This afternoon Governor Chet Culver announced the next steps toward cutting $565 million from the 2010 budget. I've posted the governor's statement after the jump, and you can find pdf files with more details about the cuts here. (UPDATE: The Des Moines Register posted this chart showing the cuts Culver approved.) Highlights:
Culver is ordering all of the 3,258 non-contract (that is, non-union) employees in the executive branch "to take seven days without pay between now and the end of the fiscal year. I do not believe it is fair for any state employee to not contribute toward our solution."
Culver approved spending cut plans submitted by 28 department heads and approved, with minor changes, spending cut plans submitted by 6 other department heads.
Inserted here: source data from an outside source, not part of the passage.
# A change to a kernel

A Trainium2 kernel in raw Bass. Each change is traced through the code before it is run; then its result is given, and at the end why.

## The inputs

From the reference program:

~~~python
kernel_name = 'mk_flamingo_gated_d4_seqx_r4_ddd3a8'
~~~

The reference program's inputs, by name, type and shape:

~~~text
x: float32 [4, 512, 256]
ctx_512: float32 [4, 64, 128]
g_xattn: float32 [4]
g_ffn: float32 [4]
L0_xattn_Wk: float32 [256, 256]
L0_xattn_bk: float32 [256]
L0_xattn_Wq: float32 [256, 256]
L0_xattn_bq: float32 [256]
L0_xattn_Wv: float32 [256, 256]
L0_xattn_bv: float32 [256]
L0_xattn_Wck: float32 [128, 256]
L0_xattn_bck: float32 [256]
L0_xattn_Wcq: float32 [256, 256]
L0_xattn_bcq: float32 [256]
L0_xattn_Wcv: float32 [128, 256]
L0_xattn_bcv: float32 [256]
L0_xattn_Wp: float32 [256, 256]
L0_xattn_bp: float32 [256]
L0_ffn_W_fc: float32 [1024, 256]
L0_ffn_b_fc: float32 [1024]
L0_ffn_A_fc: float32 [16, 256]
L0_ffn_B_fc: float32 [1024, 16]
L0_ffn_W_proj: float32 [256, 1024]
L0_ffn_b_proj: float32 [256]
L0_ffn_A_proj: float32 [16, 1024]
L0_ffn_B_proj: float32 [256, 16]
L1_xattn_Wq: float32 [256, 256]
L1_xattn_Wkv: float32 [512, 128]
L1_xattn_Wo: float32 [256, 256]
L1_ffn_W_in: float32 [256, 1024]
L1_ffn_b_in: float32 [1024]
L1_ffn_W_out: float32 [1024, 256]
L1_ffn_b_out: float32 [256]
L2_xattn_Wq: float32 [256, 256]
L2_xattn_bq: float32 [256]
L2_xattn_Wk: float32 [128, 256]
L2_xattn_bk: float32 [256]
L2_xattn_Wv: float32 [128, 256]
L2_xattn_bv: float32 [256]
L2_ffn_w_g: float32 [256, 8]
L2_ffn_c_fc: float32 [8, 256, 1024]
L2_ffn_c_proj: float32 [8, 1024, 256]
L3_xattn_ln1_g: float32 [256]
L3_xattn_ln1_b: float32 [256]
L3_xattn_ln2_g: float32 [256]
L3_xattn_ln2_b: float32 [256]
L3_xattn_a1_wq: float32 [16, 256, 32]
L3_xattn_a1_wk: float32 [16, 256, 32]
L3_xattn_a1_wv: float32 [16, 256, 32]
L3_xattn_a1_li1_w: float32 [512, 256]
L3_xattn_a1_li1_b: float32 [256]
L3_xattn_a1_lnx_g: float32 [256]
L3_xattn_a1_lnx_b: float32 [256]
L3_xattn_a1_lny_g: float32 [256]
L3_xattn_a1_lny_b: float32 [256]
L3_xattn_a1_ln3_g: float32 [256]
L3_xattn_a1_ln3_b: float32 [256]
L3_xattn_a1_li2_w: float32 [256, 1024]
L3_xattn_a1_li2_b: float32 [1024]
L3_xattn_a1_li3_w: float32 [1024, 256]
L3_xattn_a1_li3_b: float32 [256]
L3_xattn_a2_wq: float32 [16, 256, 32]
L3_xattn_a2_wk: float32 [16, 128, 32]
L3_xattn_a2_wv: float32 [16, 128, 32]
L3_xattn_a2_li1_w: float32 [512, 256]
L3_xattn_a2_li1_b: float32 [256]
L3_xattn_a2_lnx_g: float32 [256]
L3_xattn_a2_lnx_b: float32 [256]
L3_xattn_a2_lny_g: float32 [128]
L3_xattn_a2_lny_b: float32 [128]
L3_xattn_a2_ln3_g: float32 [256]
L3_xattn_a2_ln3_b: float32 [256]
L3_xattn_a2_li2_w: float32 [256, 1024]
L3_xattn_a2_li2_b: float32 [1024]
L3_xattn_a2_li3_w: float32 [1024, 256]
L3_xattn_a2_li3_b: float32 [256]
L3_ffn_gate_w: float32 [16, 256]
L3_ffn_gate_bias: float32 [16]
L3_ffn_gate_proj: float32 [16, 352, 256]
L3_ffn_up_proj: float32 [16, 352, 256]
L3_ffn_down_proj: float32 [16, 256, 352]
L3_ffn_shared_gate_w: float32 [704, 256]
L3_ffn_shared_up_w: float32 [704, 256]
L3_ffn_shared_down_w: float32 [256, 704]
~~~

The Des Moines Register's Jennifer Jacobs summarized the impact:
Altogether, the 34 approved plans will save the state's general fund about $520 million, he said.
The approved plans call for a total of 180 layoffs and the elimination of 229 open positions. The total job loss, so far, is 410.
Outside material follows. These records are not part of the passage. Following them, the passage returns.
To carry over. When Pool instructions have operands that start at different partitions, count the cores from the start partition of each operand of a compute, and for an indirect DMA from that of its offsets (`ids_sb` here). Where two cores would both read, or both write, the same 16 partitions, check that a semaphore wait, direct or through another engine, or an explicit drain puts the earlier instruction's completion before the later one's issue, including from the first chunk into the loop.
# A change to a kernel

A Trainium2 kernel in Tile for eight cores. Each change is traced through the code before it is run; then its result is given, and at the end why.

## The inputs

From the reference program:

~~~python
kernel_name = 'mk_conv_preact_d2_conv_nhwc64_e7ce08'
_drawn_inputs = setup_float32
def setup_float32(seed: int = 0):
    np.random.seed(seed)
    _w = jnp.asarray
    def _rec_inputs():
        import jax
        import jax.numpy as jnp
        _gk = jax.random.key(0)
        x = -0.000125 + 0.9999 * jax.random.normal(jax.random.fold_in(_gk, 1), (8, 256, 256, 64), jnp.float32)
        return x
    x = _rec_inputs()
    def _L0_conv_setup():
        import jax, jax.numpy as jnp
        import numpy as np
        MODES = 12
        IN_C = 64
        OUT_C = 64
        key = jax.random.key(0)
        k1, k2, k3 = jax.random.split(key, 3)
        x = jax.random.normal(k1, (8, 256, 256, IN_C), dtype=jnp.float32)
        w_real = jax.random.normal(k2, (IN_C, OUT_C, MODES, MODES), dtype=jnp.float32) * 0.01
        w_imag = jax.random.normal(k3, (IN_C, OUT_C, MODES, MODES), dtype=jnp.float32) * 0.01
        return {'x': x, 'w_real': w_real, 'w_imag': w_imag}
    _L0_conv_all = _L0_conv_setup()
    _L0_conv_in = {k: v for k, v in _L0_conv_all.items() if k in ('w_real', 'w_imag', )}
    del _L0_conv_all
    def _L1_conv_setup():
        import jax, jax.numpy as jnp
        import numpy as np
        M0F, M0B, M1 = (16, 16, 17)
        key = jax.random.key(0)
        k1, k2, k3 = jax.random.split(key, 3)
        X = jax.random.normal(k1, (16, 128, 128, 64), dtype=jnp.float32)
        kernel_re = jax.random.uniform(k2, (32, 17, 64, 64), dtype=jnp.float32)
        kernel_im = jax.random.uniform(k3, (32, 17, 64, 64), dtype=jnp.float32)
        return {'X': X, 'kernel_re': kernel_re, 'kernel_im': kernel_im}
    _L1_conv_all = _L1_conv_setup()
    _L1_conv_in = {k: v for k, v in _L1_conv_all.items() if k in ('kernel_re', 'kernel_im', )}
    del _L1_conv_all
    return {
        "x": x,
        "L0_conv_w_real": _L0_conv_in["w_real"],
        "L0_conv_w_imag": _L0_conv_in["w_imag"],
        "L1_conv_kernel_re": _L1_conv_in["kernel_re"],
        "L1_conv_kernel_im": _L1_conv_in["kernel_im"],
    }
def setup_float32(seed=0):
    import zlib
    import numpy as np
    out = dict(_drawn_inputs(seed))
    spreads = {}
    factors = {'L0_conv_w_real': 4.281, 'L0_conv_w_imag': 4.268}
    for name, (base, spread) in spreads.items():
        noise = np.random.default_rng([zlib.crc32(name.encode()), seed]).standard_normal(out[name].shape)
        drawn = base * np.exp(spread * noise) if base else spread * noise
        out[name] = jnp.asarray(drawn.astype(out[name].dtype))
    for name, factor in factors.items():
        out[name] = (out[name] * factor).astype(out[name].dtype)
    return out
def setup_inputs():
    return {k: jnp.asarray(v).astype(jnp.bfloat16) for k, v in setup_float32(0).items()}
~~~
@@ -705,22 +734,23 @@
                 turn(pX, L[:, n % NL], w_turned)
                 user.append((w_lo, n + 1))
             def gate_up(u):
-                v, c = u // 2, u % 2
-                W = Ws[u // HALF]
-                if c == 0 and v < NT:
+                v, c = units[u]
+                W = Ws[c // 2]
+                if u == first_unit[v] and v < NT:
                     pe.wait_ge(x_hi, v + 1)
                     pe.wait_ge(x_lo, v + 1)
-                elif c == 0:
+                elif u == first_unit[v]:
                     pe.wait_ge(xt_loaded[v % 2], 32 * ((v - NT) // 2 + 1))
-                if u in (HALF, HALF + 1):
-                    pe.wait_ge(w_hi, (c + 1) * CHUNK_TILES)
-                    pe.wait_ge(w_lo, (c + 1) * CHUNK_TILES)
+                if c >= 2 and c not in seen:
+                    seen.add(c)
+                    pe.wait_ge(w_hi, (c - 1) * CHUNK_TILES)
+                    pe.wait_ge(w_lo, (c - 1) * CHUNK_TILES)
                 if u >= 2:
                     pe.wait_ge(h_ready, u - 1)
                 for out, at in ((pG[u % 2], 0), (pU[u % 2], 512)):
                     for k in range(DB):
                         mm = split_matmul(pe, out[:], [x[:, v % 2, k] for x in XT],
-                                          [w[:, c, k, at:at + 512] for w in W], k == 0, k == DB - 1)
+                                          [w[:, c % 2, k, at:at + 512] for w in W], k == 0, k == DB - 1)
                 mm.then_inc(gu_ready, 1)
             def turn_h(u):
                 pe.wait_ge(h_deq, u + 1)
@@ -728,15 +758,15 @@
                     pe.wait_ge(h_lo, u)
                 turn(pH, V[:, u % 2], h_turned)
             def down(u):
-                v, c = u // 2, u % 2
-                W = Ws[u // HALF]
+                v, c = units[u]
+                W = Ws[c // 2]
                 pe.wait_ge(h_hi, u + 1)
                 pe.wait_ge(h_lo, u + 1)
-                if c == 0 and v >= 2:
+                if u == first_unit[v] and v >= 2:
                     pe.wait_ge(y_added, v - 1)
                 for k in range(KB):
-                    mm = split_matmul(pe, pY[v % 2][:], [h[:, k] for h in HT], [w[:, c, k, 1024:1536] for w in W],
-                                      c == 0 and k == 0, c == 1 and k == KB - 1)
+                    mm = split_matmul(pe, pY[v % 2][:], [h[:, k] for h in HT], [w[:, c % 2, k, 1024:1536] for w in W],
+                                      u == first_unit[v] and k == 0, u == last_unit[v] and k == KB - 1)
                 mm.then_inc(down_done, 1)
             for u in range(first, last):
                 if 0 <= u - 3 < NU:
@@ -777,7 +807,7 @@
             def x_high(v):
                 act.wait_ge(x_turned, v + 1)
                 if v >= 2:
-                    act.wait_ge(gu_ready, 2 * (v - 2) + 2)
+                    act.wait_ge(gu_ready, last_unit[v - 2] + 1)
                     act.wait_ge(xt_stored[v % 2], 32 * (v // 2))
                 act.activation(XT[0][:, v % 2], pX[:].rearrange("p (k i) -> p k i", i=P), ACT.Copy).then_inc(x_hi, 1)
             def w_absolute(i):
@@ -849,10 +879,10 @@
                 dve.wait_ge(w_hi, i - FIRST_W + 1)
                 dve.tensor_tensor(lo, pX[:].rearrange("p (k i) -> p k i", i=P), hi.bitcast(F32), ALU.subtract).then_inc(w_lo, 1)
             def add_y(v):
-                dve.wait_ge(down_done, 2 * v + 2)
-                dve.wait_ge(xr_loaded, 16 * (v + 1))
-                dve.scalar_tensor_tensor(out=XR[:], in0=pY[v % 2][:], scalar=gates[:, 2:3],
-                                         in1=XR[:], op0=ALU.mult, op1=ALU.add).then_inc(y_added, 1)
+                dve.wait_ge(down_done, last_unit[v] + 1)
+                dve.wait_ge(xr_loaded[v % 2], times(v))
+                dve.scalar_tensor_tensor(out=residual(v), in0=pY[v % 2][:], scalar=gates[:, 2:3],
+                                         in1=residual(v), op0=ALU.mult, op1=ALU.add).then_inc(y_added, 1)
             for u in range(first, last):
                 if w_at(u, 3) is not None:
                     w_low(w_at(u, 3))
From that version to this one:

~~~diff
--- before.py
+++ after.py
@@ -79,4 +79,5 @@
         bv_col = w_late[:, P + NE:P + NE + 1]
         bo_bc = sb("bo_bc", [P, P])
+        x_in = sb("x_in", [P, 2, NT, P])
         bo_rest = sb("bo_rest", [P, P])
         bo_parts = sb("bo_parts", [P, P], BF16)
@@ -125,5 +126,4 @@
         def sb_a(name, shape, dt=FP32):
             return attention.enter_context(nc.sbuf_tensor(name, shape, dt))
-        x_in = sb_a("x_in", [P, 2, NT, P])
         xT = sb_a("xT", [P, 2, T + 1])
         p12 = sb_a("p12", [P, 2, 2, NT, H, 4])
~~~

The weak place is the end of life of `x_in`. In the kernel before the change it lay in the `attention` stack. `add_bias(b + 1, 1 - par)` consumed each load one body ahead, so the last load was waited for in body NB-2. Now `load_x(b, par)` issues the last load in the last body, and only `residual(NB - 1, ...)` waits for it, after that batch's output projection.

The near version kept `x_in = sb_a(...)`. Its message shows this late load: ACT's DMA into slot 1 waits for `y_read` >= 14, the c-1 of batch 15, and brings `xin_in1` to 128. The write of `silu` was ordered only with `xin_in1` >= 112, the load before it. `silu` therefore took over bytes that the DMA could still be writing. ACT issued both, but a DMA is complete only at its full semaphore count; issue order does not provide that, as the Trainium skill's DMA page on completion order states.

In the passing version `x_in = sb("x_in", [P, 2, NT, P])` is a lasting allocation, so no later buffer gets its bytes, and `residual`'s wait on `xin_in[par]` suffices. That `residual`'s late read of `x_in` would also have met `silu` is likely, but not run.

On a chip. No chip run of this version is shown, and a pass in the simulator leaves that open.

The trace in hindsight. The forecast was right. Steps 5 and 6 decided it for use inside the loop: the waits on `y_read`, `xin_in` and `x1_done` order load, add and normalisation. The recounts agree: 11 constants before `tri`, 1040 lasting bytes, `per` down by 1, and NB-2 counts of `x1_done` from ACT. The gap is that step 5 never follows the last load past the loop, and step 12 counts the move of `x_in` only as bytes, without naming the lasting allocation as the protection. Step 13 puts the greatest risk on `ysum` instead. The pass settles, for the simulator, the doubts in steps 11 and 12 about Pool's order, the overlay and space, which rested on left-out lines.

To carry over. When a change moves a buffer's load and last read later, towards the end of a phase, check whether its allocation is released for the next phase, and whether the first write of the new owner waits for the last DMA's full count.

Here's where there the layoffs will be: 79 from the Department of Human Services, 35 from the Department of Revenue, 10.8 from the Department of Inspections and Appeals, 13 from the Department of Education, eight from Iowa Public Television, eight from the Department of Public Health, seven from the Department of Economic Development, seven from the Department of Cultural Affairs, four from the Department of Administration, four from the Department of Management, two from the Alcoholic Beverages Division, two from the Department of Veterans Affairs, and one from the Iowa Ethics & Campaign Disclosure Board.
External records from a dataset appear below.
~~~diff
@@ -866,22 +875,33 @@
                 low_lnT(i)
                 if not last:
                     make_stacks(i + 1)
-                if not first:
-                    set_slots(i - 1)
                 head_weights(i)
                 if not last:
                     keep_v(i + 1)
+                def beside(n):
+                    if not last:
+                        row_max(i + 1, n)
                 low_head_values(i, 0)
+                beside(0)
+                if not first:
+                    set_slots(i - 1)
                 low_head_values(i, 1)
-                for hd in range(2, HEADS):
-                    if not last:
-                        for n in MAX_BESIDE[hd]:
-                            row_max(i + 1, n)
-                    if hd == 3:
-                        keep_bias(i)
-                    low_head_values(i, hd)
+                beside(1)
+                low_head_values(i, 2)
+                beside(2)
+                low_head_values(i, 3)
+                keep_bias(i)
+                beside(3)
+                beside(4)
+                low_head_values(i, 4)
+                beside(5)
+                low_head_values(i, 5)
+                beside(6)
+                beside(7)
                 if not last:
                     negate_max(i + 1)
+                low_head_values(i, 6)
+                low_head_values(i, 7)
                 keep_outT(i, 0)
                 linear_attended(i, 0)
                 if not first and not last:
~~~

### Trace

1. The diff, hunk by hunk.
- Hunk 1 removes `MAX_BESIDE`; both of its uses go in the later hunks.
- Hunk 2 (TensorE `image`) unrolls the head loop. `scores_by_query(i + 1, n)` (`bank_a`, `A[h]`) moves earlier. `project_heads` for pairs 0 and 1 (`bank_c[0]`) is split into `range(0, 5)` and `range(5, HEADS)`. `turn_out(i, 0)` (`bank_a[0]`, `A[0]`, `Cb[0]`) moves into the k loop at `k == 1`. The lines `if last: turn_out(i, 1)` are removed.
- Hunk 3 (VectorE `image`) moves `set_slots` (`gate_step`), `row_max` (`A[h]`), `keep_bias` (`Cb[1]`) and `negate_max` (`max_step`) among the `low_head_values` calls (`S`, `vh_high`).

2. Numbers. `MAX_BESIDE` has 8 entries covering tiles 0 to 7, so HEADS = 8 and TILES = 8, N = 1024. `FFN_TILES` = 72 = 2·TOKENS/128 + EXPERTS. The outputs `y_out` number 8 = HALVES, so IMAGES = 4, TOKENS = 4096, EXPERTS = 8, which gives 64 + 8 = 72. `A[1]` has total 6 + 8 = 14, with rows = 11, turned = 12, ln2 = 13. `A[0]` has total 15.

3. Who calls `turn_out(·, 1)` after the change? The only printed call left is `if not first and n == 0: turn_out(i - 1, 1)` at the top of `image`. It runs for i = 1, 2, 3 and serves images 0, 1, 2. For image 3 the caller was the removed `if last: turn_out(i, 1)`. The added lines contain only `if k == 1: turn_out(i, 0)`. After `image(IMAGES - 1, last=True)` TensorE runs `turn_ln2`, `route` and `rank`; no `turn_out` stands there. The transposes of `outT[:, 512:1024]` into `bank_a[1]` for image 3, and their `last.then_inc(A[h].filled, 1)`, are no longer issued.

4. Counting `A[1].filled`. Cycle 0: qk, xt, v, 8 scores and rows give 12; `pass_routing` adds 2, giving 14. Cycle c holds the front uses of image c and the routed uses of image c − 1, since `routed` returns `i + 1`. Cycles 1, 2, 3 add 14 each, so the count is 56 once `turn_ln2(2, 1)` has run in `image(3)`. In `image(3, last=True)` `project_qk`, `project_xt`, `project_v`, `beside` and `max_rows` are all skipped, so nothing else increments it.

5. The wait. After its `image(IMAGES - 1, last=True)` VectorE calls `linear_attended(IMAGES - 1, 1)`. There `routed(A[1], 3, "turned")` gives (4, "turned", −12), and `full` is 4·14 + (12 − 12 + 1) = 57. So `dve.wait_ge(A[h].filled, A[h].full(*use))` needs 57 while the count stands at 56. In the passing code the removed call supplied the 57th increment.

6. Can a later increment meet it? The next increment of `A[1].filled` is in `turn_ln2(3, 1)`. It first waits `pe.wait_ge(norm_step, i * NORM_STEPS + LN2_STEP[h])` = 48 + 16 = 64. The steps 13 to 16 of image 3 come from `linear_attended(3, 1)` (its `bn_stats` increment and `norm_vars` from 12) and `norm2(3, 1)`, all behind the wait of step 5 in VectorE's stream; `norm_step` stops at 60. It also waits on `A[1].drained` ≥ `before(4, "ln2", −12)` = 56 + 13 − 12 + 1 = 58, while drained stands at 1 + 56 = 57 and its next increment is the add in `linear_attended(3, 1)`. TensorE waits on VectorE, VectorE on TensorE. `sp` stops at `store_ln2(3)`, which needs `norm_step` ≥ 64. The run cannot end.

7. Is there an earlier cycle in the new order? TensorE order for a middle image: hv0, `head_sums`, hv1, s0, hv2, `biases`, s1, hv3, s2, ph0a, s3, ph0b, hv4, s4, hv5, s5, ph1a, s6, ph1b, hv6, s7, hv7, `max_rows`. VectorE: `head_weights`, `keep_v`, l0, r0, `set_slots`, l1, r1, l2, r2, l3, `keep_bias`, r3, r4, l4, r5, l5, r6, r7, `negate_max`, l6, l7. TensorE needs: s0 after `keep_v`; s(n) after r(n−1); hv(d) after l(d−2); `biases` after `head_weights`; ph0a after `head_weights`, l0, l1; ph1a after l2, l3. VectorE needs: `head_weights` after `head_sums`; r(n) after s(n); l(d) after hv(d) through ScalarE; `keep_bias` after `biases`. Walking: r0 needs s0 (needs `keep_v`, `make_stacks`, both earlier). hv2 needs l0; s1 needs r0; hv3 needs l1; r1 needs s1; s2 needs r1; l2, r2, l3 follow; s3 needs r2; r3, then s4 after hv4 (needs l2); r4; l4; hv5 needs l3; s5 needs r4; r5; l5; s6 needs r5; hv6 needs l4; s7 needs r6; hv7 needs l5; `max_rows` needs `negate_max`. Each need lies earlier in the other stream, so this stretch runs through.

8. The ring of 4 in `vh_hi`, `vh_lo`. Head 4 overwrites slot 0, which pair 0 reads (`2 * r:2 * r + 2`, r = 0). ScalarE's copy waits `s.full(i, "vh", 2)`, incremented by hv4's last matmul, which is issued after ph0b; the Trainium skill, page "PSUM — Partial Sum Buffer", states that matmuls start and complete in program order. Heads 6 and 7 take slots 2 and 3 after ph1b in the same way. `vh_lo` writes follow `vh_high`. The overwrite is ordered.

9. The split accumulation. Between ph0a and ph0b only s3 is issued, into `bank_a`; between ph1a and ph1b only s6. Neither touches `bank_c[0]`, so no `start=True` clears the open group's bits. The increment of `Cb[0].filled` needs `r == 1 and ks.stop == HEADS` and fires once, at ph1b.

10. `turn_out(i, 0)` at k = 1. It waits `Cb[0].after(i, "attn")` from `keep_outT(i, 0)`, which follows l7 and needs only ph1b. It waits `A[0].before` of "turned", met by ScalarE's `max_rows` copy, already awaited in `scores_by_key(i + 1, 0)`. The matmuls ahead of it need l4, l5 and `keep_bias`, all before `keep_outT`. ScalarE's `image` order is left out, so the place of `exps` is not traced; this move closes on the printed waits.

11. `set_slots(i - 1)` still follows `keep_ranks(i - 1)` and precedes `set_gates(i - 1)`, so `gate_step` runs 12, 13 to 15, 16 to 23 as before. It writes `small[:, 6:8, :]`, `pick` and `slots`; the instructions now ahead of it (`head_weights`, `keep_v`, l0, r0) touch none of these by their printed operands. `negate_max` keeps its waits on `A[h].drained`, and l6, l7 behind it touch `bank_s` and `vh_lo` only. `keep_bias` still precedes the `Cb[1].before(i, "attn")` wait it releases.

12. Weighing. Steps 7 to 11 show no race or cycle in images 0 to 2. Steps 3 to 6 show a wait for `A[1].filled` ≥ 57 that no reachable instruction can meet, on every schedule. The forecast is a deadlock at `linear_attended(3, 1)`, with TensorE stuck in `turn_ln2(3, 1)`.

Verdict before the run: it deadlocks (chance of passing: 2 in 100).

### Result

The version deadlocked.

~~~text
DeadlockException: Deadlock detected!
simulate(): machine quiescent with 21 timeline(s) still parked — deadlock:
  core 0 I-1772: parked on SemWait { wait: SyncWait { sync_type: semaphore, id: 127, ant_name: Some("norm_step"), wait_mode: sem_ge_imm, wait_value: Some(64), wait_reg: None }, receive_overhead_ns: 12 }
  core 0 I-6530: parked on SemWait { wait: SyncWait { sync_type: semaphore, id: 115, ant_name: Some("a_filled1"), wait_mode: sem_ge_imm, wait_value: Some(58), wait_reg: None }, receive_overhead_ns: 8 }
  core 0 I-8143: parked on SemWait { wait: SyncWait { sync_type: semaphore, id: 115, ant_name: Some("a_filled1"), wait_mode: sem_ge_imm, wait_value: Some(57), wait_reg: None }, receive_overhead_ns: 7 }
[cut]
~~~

Forty-three state employees tentatively set for layoffs in the Department of Commerce will be spared. The 10 percent across-the-board cut will not be applied to the divisions of banking, credit union, insurance and utilities divisions, which are agencies within the commerce department.
Culver rejected the $45 million spending reduction plans offered by the directors of the Department of Corrections and the Department of Public Safety, saying,
I reject these two plans because I am hopeful that we can find an alternative to laying off hundreds of correctional officers, state troopers and law enforcement personnel.
I am rejecting these plans because public safety is essential to our daily lives.
That is why yesterday I sent a letter to the state's three bargaining units - AFSCME, Iowa United Professionals, and the State Police Officers Council - who represent more than 16,000 state employees - asking them to join me in negotiations for amending their current contract. This past Saturday, I met with AFSCME's bargaining unit - which represents more than 13,000 state employees - to discuss ideas for moving forward. We followed that meeting with a three hour session yesterday morning and the talks have been very productive. And earlier today, I met with the State Police Officers Council representatives and those talks were productive. Finally, I will meet with the Iowa United Professionals union leadership as soon as schedules permits, but our staff has been in daily contact with their representatives.
I seek substantive discussions with all three unions on issues that may impact our state budget cuts. Our goal is to do everything we can to prevent layoffs related to essential public safety.
If we cannot reach agreement with the unions, then I will implement the layoff plans submitted by these two departments.
Unfortunately, we do not have an endless amount of time in which to reach an agreement and to have it ratified by each respective union. I expect to know by Friday, November 6 whether we will move forward in discussions with the unions or implement the layoff plans.
The president of AFSCME Council 61 issued a statement saying his union will negotiate with the governor in the hope of avoiding layoffs. Both sides are promising not to release any details about the discussion until the talks conclude, but no doubt some proposed alternatives to layoffs will leak out before then.
The Des Moines Register's Tom Beaumont covered Republican gubernatorial candidates' ideas for cutting the budget here.